Advocates of the changes say smaller employers could be forced into bankruptcy without the provisions, because they couldn't afford to contribute enough to the plans to make up for funding deficiencies, says Randy DeFrehn, executive director of the National Coordinating Committee for Multiemployer Plans, a trade group for the pension plans. He adds that any benefit cuts would have to be approved by parties to the union contracts.

The bills from both houses would also automatically freeze pensions that drop below 60 percent funded, meaning all employees would immediately stop building up new benefits under such plans. In itself, the freeze would improve pension funding levels because, while it wouldn't increase assets, it would reduce the pension's future obligations, or at the very least keep them from rising further. But critics of the measures say the provisions reward employers that allow their plan to become underfunded, because the law would require the pensions to be frozen even if the benefits were subject to a union contract.

The legislation would also make it easier for companies to transfer funds from well-funded pension plans to use for other retiree benefits. Currently, when pension plans are sufficiently overfunded, employers are allowed to withdraw surplus assets to pay retiree medical benefits, a move that enables companies to preserve cash flow. Employers that make such transfers are obligated to preserve those medical benefits at a certain level for at least five years.

Under the Senate version of the pending legislation, companies would be allowed to make such transfers when the threshold of overfunding in their pension plans reaches 115 percent. Currently, this funding threshold minimum is 125 percent.

After some companies did this in the late 1990s, it left their plans with smaller cushions to protect against investment losses just a few years later, and retiree advocates worry that easing the restrictions could weaken now-flush plans if investment returns worsen again.
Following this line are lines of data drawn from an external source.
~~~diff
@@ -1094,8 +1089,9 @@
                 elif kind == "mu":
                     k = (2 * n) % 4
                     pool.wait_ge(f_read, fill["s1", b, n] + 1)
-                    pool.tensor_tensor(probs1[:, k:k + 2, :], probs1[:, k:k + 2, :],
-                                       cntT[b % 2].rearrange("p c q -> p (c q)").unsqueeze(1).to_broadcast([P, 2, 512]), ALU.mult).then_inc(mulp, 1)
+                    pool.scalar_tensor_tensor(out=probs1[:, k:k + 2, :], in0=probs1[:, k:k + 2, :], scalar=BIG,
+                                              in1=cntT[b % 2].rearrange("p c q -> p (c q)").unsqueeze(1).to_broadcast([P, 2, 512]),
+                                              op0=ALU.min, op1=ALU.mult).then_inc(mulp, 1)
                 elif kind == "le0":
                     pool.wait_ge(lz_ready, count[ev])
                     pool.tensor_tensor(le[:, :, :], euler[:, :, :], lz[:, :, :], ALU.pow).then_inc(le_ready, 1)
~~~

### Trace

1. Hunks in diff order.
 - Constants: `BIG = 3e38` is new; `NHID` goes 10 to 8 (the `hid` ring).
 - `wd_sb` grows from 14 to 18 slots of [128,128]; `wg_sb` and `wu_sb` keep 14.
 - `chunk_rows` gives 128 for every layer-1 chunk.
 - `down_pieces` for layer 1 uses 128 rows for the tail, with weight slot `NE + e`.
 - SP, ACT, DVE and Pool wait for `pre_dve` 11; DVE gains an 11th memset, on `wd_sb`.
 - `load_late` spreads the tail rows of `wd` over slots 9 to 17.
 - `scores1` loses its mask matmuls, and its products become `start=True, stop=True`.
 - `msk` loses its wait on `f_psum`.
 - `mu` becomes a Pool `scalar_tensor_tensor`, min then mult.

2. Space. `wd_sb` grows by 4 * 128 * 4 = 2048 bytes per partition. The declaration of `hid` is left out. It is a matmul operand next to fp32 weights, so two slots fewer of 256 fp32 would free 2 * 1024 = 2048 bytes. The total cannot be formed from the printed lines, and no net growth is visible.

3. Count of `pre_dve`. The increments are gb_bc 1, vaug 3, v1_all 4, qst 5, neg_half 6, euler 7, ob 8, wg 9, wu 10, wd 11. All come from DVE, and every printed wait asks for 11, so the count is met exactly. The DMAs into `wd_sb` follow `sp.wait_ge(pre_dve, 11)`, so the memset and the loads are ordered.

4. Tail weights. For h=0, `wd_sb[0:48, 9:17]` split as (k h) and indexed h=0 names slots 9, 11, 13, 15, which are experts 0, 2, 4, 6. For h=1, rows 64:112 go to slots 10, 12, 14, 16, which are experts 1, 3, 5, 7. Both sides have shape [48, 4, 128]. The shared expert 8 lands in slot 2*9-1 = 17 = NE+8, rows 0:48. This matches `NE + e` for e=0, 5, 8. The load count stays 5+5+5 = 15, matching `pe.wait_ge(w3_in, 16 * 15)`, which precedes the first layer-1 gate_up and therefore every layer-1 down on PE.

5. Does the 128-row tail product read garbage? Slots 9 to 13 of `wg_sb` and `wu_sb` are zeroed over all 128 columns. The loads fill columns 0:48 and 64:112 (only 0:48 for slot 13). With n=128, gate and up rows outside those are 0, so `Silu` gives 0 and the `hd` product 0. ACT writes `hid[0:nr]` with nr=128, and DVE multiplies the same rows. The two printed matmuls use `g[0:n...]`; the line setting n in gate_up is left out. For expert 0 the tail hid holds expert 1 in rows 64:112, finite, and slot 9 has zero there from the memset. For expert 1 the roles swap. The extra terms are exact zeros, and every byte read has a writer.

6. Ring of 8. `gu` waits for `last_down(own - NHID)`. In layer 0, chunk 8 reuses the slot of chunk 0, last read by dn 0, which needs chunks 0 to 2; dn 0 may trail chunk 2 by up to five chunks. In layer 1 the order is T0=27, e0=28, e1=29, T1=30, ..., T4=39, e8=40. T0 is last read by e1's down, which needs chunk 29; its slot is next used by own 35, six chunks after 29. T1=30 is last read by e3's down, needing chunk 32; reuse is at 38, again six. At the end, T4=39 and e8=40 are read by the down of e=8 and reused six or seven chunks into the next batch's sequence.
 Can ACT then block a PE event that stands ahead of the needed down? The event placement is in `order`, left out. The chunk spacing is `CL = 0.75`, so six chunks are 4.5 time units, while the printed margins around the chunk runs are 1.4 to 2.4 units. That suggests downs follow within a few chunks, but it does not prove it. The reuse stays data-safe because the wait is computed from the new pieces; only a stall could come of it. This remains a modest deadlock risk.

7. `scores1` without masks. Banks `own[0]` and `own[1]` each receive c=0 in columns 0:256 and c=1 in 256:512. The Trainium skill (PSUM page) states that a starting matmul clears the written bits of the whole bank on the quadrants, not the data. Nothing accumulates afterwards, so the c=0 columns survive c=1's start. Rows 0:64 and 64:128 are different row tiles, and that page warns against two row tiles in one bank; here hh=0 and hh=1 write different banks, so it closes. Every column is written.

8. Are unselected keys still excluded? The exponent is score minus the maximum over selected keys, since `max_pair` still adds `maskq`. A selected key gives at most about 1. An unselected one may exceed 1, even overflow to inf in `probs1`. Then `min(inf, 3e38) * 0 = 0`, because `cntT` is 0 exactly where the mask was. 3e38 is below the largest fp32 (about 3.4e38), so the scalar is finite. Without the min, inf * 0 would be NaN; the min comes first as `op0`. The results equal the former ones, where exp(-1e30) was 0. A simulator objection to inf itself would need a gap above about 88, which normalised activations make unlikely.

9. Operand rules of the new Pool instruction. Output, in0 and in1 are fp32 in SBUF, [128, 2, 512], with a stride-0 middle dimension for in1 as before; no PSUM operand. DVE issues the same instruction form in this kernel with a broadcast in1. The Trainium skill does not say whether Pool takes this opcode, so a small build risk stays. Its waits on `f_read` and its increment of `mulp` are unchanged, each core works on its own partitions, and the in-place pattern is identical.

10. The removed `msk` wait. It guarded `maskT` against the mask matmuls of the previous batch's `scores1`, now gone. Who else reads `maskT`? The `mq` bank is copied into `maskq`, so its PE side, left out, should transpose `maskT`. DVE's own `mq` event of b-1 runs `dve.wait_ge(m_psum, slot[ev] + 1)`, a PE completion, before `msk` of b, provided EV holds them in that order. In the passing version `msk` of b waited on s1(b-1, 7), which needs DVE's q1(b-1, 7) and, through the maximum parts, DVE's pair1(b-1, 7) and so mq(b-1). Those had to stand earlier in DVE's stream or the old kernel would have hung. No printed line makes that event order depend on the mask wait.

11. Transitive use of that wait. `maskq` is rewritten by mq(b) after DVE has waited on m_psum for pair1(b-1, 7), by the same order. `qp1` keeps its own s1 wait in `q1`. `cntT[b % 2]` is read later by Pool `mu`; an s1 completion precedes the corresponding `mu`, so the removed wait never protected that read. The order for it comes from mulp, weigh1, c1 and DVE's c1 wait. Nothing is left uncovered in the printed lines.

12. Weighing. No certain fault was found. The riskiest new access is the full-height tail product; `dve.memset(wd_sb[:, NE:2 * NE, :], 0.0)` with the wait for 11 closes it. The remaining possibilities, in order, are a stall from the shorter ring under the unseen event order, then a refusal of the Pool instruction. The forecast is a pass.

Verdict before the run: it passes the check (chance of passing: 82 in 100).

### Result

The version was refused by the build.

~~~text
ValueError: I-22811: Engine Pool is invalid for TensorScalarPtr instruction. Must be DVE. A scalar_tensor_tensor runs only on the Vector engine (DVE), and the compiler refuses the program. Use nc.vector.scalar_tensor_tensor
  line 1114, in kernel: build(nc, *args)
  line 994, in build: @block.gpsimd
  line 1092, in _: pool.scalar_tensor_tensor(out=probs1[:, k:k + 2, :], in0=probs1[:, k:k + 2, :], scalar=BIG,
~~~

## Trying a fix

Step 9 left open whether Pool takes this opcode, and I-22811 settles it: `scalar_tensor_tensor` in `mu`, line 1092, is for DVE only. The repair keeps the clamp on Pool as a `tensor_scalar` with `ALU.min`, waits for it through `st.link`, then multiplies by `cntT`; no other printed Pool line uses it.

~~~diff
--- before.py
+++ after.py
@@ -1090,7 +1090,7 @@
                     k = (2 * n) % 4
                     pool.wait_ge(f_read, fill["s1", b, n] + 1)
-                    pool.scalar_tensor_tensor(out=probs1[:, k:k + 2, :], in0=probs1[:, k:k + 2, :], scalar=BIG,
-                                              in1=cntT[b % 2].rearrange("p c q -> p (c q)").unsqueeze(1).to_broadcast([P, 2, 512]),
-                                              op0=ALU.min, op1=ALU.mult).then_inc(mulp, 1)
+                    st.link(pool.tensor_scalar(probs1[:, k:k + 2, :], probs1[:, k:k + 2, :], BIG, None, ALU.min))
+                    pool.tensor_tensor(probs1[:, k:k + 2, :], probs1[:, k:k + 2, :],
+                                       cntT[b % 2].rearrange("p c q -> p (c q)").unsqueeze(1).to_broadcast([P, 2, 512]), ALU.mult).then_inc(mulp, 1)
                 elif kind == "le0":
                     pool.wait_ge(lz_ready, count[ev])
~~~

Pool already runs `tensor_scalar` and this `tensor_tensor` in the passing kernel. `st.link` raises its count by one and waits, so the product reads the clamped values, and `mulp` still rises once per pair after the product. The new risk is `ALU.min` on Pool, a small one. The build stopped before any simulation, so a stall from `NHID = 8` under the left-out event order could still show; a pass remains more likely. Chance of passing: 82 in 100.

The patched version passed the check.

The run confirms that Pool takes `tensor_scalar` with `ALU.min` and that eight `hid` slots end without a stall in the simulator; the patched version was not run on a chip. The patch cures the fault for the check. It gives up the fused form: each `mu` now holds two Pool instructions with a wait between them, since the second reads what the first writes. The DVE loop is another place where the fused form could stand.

But Prudential Financial Inc., which lobbied for the change, said it toughens the law because it would also require employers to ensure their pensions remained funded at 115 percent for five years after the transfer. Currently, funding in the pension can fall below that level once the transfer is made.

Pending Passage

Proposed pension-reform legislation is meant to strengthen underfunded plans, but this could sometimes come at the expense of employees.

  • Companies with underfunded pensions would be forced to freeze their plans.

  • Workers taking lump-sum payments could see their pensions significantly reduced.

  • The legislation would make it easier for companies to transfer funds from well-funded pensions to pay for other retiree benefits.